Extracted records
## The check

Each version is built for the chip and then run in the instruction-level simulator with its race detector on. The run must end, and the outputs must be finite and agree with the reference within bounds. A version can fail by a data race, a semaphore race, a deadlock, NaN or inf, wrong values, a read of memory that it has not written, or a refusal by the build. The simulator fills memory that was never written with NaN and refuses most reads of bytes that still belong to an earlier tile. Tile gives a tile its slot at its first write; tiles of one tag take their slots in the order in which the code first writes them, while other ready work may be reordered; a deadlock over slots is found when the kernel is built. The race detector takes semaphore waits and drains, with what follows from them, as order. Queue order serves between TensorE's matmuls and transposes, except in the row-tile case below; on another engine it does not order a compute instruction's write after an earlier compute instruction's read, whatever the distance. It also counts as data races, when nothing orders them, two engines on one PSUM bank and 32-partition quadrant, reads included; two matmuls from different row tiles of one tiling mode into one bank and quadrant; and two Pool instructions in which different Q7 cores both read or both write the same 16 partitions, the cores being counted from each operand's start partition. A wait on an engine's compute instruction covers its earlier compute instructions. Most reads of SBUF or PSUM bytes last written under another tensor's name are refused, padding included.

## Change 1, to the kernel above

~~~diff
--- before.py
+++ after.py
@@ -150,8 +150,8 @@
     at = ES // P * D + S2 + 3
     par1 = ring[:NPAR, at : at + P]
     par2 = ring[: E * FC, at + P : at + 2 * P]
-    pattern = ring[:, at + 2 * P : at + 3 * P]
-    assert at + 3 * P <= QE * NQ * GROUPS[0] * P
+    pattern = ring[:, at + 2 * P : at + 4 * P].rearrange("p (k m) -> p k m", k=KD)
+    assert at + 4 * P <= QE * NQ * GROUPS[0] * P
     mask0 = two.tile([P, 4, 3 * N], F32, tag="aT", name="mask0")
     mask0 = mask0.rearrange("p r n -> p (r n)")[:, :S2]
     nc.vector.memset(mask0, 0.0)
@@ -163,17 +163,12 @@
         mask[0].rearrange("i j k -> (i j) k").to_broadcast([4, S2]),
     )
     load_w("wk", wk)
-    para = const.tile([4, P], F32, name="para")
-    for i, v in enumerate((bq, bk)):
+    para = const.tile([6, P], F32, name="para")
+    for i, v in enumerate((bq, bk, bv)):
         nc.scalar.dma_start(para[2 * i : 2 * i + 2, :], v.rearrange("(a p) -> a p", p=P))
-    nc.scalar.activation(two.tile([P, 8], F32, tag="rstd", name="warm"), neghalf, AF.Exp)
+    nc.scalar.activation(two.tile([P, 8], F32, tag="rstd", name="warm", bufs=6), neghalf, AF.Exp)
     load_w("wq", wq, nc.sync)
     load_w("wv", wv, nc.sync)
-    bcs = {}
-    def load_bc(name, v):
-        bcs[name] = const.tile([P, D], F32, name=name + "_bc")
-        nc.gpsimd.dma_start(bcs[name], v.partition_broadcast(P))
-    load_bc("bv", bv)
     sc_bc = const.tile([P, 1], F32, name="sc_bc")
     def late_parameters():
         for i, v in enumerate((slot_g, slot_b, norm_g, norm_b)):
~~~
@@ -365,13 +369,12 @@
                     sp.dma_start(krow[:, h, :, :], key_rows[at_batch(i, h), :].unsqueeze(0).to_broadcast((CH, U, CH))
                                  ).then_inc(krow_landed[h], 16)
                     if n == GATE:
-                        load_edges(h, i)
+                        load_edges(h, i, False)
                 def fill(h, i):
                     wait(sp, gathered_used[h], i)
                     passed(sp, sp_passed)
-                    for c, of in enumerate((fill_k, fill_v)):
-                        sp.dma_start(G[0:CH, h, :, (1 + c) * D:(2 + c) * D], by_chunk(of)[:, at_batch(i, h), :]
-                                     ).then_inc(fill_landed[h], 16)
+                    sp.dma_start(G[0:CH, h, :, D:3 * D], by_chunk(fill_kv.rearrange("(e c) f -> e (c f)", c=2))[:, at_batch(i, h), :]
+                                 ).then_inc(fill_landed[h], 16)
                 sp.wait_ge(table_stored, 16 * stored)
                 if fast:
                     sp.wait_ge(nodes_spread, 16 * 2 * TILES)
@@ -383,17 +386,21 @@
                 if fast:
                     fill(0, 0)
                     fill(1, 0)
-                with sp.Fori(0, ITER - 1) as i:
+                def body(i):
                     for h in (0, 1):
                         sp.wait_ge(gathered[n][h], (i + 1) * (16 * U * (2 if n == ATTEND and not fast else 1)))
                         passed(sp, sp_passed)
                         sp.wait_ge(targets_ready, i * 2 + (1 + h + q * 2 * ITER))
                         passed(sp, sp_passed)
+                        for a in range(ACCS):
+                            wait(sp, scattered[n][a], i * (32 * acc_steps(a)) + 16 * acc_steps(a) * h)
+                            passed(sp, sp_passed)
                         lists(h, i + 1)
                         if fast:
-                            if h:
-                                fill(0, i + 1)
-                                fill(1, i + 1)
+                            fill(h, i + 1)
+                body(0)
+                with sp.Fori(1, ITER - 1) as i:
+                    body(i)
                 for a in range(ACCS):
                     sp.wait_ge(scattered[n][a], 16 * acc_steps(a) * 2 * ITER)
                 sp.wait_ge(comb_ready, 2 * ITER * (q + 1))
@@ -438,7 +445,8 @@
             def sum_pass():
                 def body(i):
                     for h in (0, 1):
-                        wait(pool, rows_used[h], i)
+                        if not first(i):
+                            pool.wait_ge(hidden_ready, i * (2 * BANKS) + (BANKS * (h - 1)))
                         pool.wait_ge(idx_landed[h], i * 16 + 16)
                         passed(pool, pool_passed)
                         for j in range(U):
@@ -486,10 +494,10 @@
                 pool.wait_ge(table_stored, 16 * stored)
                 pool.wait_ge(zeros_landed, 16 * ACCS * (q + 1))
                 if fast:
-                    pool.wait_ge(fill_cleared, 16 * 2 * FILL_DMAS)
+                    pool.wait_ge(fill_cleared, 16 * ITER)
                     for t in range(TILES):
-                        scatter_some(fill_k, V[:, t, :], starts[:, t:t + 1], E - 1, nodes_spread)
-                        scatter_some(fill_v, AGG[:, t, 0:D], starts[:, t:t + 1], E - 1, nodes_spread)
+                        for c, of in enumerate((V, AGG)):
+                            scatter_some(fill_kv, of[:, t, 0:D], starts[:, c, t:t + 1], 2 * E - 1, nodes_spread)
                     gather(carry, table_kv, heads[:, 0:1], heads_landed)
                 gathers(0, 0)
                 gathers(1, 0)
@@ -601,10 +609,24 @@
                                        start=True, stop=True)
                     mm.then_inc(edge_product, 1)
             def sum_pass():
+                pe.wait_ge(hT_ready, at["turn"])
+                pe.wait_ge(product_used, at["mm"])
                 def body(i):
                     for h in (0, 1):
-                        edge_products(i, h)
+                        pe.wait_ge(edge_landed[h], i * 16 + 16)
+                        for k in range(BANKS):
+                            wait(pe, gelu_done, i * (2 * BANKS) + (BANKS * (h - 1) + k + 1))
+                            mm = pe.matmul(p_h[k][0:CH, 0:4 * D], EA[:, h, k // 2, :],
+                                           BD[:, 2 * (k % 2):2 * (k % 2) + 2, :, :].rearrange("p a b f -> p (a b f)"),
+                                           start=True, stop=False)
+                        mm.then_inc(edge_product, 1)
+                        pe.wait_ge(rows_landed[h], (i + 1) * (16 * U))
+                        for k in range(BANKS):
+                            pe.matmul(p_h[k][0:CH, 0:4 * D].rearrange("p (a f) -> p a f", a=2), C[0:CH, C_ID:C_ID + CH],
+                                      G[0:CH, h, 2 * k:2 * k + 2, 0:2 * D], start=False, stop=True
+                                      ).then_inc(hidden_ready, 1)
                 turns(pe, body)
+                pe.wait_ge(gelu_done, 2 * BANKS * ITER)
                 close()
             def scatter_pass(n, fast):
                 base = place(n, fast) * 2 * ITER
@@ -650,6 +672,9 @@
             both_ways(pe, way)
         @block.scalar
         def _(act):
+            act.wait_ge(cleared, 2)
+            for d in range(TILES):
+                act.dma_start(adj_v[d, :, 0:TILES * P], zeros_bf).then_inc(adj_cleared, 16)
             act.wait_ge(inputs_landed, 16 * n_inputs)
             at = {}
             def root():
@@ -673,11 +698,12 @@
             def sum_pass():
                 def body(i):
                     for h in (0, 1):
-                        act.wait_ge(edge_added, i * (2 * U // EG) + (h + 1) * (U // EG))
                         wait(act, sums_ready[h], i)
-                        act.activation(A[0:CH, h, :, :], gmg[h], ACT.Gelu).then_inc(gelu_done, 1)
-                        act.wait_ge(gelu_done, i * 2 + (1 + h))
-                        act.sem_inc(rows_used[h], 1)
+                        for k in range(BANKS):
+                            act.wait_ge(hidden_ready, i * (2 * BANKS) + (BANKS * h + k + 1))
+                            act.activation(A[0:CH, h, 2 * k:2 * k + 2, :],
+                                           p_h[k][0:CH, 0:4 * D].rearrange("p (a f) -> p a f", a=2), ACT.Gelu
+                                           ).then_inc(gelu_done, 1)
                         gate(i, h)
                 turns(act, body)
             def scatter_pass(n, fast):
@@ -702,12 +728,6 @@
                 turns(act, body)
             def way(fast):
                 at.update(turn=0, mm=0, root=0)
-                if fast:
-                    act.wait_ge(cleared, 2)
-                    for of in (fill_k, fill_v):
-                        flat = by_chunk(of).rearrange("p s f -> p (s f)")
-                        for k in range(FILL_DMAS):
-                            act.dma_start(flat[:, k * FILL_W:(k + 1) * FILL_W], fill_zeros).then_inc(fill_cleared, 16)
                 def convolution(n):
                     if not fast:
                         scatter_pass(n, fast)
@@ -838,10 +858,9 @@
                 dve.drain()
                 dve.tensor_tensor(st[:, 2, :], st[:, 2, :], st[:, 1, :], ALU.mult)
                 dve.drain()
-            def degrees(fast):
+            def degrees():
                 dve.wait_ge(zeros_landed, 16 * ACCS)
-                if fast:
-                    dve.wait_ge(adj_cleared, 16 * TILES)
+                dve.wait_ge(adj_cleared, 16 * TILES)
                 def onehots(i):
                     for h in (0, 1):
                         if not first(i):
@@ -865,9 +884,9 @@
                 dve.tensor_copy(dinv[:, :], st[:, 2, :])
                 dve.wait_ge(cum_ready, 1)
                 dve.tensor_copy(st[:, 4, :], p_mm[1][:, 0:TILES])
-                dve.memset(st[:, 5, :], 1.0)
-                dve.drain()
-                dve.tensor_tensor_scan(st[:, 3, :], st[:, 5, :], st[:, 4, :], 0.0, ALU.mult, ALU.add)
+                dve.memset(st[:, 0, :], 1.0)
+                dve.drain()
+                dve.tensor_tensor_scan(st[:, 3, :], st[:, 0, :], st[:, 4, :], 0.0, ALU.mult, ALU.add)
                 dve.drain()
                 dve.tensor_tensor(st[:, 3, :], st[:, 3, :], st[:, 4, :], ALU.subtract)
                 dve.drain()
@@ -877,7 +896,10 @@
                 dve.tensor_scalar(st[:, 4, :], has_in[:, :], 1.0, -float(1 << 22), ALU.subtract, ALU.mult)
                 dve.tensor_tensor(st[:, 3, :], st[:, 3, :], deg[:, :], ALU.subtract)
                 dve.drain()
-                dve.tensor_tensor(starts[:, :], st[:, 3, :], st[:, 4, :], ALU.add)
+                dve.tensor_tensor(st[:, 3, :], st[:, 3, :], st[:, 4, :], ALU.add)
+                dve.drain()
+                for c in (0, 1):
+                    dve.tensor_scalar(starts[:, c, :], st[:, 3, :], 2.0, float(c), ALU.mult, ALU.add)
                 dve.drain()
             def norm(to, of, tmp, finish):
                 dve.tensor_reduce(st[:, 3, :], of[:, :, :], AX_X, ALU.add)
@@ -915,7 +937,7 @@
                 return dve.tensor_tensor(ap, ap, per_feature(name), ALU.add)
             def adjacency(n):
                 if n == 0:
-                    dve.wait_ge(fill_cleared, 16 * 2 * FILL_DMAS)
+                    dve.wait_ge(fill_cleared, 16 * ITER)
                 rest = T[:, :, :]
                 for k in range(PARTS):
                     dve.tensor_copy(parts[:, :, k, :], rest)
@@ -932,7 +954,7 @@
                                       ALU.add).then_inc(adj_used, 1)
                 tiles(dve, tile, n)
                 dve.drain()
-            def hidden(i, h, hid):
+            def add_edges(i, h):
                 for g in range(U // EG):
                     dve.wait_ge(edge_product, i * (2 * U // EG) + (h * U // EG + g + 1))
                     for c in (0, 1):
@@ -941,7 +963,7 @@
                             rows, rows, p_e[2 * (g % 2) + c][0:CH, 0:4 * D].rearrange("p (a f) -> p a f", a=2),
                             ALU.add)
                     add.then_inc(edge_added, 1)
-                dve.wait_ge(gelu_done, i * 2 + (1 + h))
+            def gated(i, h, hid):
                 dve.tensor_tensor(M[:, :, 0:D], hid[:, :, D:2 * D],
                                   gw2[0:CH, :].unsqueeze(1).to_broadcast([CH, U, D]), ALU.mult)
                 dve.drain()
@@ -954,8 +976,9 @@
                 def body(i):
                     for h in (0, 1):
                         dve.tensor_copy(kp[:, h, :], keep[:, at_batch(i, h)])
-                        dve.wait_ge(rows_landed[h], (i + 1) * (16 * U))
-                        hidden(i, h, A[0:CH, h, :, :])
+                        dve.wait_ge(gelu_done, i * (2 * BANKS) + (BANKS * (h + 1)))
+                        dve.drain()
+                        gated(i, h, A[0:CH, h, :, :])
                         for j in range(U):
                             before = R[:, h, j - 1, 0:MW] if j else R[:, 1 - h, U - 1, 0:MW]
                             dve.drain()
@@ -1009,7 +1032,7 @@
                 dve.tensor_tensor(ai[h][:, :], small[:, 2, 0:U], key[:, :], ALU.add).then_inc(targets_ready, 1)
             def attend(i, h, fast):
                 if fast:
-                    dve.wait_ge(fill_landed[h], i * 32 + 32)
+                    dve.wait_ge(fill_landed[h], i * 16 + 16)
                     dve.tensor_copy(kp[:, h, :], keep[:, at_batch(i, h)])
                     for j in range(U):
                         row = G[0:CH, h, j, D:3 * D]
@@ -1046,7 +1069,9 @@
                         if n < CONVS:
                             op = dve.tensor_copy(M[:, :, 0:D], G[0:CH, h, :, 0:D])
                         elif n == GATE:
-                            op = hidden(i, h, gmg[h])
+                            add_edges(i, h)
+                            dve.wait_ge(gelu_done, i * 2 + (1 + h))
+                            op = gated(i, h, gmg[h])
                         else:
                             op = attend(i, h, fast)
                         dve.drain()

Required work: Working through the records above, copy each line in which "enumerate" is found.

Exercise response:
-    for i, v in enumerate((bq, bk)):
+    for i, v in enumerate((bq, bk, bv)):
         for i, v in enumerate((slot_g, slot_b, norm_g, norm_b)):
-                    for c, of in enumerate((fill_k, fill_v)):
+                        for c, of in enumerate((V, AGG)):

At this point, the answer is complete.